Among the lines below, keep only those from the one containing "The Trainium skill's" through the one containing "Steps 5, 7 and", and reproduce them exactly.
DATA TO USE Block Start
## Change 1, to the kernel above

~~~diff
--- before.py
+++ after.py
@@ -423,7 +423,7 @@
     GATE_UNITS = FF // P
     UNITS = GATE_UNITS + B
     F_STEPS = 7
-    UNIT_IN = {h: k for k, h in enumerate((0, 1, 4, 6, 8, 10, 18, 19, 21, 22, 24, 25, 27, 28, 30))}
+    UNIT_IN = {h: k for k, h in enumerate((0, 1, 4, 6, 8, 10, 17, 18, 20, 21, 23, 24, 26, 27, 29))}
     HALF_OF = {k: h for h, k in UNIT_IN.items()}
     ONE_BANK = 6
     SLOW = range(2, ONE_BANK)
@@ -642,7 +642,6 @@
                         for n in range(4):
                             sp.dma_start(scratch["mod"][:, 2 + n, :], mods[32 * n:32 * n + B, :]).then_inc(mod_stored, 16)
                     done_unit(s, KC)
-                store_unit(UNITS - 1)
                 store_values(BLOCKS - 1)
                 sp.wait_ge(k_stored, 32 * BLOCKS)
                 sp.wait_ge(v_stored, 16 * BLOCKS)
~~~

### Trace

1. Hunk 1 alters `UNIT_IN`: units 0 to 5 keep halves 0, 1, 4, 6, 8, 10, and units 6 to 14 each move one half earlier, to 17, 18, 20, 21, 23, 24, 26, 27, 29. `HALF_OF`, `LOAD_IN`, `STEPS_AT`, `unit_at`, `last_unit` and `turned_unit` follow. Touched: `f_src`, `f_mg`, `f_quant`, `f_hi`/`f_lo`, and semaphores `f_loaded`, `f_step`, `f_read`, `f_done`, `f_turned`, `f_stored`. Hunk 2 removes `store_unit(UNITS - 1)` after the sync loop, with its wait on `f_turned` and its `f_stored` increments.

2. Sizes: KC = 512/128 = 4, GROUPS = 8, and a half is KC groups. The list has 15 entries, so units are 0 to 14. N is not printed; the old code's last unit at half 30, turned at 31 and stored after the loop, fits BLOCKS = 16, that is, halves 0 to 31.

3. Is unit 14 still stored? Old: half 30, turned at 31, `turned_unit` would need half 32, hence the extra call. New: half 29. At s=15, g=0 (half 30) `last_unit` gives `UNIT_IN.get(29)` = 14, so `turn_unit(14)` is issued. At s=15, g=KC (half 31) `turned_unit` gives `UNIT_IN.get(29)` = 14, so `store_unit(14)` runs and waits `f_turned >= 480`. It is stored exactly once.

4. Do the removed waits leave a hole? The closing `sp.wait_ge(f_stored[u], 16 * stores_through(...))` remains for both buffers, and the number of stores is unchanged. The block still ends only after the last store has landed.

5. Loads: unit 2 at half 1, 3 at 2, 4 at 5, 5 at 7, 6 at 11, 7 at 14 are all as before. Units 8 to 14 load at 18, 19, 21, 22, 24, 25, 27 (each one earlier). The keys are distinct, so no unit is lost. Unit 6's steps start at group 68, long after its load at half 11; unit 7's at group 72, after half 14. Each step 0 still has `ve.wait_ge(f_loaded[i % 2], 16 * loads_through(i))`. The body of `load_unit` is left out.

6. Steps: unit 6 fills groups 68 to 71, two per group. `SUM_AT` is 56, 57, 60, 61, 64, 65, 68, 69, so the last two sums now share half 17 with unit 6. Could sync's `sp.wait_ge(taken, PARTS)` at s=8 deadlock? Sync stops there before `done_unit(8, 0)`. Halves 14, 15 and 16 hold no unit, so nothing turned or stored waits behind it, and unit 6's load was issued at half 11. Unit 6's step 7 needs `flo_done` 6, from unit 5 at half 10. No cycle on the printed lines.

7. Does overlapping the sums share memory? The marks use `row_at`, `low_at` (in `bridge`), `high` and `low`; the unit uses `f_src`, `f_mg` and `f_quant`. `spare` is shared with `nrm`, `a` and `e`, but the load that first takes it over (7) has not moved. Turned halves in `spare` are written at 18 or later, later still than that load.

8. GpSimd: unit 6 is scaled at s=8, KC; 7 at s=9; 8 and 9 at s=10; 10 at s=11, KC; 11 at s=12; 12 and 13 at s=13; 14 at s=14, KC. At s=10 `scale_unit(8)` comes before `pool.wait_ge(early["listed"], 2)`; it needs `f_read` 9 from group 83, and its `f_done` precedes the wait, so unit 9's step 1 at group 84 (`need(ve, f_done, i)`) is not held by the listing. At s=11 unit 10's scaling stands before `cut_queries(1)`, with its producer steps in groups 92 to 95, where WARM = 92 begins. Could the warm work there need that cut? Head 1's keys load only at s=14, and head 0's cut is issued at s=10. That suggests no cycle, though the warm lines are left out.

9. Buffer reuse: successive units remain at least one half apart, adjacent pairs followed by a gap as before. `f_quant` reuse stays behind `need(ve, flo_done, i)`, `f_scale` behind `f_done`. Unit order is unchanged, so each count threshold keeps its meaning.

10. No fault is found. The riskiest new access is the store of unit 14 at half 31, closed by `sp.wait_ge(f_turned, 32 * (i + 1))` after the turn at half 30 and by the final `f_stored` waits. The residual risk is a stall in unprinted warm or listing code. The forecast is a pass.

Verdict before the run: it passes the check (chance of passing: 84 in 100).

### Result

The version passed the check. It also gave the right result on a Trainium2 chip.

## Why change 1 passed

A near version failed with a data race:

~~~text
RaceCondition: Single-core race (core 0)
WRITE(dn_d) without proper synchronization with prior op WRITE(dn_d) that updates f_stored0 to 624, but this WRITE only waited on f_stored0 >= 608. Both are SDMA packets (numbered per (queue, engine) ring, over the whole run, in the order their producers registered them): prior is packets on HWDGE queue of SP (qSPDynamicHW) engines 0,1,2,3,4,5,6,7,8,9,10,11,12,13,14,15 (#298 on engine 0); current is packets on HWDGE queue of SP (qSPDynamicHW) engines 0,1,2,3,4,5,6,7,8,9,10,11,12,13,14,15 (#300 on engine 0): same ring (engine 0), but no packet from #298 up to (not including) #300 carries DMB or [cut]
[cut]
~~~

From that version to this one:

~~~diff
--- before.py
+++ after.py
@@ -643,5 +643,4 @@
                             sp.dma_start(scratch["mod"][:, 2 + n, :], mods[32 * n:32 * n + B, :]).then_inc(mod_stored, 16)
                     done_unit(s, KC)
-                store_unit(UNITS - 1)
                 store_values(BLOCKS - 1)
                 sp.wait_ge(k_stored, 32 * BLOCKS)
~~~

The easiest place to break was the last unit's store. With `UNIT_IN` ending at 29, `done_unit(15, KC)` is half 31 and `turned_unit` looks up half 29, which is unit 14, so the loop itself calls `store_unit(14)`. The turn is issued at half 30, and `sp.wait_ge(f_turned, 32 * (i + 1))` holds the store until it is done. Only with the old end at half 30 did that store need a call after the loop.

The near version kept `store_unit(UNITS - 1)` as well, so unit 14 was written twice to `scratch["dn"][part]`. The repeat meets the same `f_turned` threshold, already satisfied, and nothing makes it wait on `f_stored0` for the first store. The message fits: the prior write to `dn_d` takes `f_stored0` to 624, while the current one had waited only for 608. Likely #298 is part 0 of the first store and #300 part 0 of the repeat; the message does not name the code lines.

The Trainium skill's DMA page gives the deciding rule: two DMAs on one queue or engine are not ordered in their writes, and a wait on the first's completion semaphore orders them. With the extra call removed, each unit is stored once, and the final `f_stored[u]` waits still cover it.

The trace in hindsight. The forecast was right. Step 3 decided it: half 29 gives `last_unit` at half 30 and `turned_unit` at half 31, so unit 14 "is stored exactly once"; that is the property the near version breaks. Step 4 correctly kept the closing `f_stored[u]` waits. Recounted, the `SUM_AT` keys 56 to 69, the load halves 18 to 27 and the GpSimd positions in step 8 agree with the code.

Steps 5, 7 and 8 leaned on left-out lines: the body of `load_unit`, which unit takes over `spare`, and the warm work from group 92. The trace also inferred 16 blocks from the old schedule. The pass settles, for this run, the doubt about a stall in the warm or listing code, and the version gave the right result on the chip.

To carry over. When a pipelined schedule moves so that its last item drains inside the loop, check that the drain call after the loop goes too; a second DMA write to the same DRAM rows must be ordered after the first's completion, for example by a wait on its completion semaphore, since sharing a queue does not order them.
DATA TO USE Block End
- TASK SOLUTION -
The Trainium skill's DMA page gives the deciding rule: two DMAs on one queue or engine are not ordered in their writes, and a wait on the first's completion semaphore orders them. With the extra call removed, each unit is stored once, and the final `f_stored[u]` waits still cover it.

The trace in hindsight. The forecast was right. Step 3 decided it: half 29 gives `last_unit` at half 30 and `turned_unit` at half 31, so unit 14 "is stored exactly once"; that is the property the near version breaks. Step 4 correctly kept the closing `f_stored[u]` waits. Recounted, the `SUM_AT` keys 56 to 69, the load halves 18 to 27 and the GpSimd positions in step 8 agree with the code.

Steps 5, 7 and 8 leaned on left-out lines: the body of `load_unit`, which unit takes over `spare`, and the warm work from group 92. The trace also inferred 16 blocks from the old schedule. The pass settles, for this run, the doubt about a stall in the warm or listing code, and the version gave the right result on the chip.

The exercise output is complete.